Chereads / Mencintai Wanita yang Sama / Chapter 13 - 13. Sifat Asli Pak Erick

Chapter 13 - 13. Sifat Asli Pak Erick

Pergantian sif tiba. Saat senja menguasai langit sepenuhnya, Nirmala dan Dinar pun menjauhkan langkah dari kafe pandora. Jalan raya di depan kafe dijejali kendaraan yang beruntutan. Menaiki angkot bukan pilihan tepat untuk saat ini. Mereka berdua memilih jalan kaki santai dibanding berdesak-desakan di angkot yang terjebak kemacetan jalan.

"Aku tahu Pak Erick memiliki dendam kepadaku. Tapi, aku aku baru tahu kalau dia selicik itu!" gerutu Nirmala. Kemudian menceritakan apa yang dialaminya sepanjang tadi siang.

"Pak Erick orangnya memang tegas. Tapi, aku kurang tahu banget soal dia. Soalnya, Pak Erick orangnya cuek dan tertutup banget," jelas Dinar.

"Mbak yang bekerja bertahun-tahun di sana saja enggak tahu apa-apa soal dia. Sedangkan aku yang baru bertemu dua kali, sudah sangat mengenalnya. Dia orang yang licik, kasar, kekanakan!" Nirmala berdengus kesal.

"Pak Erick enggak pernah mau berbaur sama pegawai kafe. Biasanya, kalau dia butuh apa-apa, paling Pak Andre yang dipanggil ke ruangannya," jelas Nirmala.

"Untunglah kalau begitu. Seenggaknya, Mbak Dinar enggak pernah merasakan penderitaanku. Dan kuharap, Mbak jangan pernah merasakannya," ujar Nirmala malah bersyukur.

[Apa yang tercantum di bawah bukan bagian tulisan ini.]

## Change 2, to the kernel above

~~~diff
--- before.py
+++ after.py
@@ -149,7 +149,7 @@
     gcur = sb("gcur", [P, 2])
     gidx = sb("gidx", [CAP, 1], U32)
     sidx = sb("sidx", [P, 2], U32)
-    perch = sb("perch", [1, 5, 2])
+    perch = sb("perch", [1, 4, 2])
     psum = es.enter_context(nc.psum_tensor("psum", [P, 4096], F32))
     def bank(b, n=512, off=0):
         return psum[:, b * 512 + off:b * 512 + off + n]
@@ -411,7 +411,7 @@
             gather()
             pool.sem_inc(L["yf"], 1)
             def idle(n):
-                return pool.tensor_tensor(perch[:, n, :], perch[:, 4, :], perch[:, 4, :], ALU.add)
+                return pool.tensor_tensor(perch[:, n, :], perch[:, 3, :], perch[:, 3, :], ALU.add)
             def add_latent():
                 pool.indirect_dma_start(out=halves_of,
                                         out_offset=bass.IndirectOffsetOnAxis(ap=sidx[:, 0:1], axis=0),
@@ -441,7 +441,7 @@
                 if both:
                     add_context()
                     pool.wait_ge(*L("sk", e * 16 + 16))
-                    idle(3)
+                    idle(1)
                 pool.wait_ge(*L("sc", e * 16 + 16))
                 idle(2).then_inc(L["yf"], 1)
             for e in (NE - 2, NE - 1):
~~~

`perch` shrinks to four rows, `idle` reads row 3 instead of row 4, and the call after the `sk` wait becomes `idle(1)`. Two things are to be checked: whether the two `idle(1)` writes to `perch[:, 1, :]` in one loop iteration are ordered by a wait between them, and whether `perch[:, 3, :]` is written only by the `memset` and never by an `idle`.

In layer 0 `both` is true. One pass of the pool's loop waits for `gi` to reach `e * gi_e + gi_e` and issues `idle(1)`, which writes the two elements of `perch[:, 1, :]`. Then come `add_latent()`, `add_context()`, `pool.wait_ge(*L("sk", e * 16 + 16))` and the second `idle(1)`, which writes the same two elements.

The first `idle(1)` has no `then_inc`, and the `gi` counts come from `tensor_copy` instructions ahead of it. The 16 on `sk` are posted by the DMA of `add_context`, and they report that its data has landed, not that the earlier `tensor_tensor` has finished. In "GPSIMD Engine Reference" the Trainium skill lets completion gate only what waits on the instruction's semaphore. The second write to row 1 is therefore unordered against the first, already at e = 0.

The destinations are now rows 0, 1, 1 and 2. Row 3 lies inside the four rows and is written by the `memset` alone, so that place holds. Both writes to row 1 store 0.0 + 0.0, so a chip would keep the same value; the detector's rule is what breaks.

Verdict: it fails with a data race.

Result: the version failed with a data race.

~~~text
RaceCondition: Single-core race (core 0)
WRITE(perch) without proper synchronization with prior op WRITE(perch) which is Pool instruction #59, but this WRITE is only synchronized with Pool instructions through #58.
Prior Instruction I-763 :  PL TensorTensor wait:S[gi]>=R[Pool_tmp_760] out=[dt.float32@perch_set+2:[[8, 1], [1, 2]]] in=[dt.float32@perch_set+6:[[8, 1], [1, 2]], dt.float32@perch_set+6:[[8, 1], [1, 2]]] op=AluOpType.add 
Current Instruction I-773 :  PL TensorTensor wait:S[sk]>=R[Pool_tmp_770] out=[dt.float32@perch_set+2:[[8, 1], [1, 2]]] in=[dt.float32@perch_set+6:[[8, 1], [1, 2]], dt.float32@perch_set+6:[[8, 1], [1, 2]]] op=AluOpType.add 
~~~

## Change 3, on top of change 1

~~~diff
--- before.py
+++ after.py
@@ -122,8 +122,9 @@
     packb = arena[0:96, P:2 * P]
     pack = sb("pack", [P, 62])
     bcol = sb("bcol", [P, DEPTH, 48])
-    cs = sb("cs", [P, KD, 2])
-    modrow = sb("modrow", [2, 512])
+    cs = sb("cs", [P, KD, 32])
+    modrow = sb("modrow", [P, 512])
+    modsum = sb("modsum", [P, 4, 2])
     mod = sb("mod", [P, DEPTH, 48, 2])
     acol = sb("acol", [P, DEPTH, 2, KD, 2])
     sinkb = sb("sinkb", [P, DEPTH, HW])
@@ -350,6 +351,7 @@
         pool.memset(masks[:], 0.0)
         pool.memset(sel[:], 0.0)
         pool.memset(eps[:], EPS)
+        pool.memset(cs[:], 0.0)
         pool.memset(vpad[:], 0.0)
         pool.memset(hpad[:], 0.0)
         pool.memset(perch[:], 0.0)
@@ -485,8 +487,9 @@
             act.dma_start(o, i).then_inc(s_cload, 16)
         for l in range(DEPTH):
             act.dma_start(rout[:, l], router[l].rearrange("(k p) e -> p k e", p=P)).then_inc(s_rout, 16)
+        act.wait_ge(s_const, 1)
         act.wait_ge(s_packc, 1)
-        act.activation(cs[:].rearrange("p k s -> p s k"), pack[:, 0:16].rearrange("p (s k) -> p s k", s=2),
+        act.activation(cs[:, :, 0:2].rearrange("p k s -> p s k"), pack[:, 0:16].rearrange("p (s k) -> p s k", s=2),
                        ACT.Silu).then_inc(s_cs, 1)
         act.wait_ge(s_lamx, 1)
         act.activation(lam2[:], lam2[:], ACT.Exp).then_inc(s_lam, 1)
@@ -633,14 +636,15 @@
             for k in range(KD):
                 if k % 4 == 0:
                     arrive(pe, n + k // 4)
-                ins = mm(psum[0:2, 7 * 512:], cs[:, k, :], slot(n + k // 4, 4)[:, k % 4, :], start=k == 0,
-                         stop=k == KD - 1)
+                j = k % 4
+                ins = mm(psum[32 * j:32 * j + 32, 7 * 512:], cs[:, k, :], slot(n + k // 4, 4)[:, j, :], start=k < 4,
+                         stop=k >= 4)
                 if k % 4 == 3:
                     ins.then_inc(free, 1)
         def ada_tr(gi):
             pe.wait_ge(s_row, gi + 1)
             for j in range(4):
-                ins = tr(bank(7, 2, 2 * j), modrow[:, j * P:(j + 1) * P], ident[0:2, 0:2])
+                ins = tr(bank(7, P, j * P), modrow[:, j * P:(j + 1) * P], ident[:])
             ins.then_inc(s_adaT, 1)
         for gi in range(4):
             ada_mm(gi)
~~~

Ponsel Nirmala berdenting. Sebuah pesan dari Erick muncul di layar ponselnya. Sebelumnya Nirmala sempat mengirimkan pesan letak sisa snack dan masakan tiongkok Erick yang masih utuh.

Bos Gila:

Aku enggak balik ke kafe. Kamu ambil pulang saja. Bukannya kamu enggak suka makanan yang dibuang-buang?

Nirmala pun mengetikkan balasan.

Anda:

Tapi, saya sudah pulang, Pak.

Bos Gila:

Ya sudah kalau kamu enggak mau ambil. Snacknya masih bisa dimakan besok. Enggak tau yang dimangkok tadi. Paling nanti malam sudah basi.

Ah, iya. Nirmala teringat makanan Tiongkok yang dibelinya di Dinasty Paradise tadi. Ia ingat perjuangannya mendapatkan semua itu.

"Mbak Dinar," panggil Nirmala, menghentikan langkah Dinar.

Dinar pun menoleh. "Ada apa?"

"Aku balik ke kafe dulu, ya. Mbak bisa pulang duluan," titah Nirmala.

"Kamu dipanggil Pak Erick lagi?" tebak Dinar. "Bukannya Pak Erick tadi lagi keluar?"

Nirmala menggelengkan kepala. "Aku mau ambil barangku yang ketinggalan di ruangan Pak Erick." Nirmala tidak mau memberikan keterangan jelas untuk menghindari rasa penasaran Dinar.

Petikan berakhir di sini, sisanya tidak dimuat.